The problem: Only a number is wanted: how many lines of the entries include the string "Pool"?

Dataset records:
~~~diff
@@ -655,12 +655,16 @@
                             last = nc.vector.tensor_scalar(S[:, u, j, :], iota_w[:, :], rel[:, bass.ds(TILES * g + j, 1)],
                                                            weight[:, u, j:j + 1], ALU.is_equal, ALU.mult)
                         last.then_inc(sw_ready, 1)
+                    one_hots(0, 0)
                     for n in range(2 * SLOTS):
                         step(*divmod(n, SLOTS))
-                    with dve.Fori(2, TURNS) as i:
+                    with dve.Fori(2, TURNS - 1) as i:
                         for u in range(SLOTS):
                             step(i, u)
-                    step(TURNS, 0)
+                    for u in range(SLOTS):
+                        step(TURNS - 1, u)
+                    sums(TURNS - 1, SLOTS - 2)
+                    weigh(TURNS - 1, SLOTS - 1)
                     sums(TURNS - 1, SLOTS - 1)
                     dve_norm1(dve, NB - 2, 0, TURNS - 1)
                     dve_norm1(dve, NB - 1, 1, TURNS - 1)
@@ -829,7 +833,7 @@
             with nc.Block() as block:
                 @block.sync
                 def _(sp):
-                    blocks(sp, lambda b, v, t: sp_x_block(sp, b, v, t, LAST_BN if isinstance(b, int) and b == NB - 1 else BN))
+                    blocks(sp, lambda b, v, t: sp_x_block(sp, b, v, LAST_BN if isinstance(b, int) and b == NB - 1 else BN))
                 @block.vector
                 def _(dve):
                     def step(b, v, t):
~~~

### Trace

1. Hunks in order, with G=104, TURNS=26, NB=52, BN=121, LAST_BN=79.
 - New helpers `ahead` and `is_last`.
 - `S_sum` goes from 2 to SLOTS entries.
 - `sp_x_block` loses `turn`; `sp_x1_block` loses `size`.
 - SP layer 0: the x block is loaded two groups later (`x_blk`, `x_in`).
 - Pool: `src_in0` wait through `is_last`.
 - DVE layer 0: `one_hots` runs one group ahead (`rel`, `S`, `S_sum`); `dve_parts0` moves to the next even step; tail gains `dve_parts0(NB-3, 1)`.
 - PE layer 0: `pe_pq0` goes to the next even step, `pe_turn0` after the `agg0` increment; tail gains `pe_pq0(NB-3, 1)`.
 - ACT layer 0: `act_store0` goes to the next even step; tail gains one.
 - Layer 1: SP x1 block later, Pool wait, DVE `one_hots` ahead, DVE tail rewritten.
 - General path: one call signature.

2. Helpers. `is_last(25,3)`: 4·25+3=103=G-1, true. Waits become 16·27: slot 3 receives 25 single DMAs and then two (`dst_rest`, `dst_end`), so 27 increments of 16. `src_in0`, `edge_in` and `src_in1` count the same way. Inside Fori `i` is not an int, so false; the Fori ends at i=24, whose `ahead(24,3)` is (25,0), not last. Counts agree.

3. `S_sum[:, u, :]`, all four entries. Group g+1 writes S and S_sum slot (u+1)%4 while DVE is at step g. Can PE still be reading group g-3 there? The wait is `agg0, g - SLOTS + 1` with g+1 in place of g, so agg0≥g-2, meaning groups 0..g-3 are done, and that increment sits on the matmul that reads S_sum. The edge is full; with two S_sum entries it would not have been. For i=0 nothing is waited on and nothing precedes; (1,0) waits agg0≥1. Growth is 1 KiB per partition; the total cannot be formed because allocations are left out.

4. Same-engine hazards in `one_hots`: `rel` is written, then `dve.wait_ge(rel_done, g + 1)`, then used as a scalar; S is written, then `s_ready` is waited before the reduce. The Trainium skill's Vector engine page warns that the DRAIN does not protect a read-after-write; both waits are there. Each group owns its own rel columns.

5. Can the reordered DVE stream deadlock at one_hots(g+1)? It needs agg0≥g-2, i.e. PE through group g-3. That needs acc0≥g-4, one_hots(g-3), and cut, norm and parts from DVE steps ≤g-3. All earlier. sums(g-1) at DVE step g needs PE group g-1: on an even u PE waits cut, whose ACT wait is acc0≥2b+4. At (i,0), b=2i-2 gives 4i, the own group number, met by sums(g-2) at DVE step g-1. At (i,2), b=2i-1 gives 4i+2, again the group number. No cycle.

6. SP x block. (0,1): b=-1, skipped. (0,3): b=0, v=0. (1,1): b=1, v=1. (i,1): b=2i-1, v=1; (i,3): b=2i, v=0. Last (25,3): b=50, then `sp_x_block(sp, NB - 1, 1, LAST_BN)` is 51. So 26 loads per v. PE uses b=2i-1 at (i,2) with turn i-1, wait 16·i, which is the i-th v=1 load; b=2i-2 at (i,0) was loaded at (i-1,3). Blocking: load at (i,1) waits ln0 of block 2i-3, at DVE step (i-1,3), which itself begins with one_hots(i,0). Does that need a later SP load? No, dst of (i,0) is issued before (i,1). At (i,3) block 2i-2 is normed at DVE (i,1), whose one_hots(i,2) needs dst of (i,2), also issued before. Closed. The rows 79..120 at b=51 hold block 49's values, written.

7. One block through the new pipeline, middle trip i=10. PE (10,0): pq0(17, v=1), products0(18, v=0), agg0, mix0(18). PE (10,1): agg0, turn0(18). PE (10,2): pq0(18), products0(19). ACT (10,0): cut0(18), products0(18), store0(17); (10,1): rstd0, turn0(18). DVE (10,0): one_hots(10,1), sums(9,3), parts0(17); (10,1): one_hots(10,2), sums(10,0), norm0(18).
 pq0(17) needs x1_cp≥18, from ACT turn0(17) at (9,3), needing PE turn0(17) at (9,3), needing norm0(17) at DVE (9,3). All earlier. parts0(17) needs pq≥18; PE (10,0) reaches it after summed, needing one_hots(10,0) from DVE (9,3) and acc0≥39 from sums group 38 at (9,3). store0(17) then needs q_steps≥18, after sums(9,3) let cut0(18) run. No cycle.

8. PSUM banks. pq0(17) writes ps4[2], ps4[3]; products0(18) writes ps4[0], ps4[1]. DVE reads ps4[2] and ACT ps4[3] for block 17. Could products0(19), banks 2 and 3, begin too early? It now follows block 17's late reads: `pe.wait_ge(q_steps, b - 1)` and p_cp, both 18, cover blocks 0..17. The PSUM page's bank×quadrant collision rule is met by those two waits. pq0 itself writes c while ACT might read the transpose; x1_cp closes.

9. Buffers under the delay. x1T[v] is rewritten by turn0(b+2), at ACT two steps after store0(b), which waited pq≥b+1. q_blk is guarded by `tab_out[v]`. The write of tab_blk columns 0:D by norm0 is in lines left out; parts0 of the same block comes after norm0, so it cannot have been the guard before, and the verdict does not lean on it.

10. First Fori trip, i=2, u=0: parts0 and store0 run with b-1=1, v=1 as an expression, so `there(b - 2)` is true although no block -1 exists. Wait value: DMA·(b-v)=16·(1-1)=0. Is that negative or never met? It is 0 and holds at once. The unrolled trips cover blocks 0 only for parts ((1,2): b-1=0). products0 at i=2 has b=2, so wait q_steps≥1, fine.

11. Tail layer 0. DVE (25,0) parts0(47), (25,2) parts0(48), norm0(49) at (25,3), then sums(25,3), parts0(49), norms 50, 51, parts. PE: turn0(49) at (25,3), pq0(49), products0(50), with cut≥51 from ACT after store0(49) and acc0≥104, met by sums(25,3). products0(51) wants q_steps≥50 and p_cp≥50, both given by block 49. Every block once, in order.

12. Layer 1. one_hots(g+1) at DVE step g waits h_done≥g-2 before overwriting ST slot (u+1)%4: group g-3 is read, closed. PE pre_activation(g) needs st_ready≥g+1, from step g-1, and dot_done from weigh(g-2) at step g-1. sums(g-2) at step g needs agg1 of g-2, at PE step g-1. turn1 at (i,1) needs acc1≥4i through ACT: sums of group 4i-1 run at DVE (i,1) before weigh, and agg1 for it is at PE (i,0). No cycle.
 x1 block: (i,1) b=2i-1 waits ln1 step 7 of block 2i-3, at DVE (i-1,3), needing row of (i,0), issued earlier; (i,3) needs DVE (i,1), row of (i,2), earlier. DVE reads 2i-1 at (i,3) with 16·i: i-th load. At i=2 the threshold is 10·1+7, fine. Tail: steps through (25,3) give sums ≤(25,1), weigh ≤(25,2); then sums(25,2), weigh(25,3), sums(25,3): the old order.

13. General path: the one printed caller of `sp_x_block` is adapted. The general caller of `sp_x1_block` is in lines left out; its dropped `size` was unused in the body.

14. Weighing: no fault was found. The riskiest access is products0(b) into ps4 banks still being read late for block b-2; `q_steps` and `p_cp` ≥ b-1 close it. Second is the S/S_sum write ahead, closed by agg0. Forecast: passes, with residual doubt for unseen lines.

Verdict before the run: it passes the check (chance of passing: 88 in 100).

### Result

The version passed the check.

Answer for this exercise: 2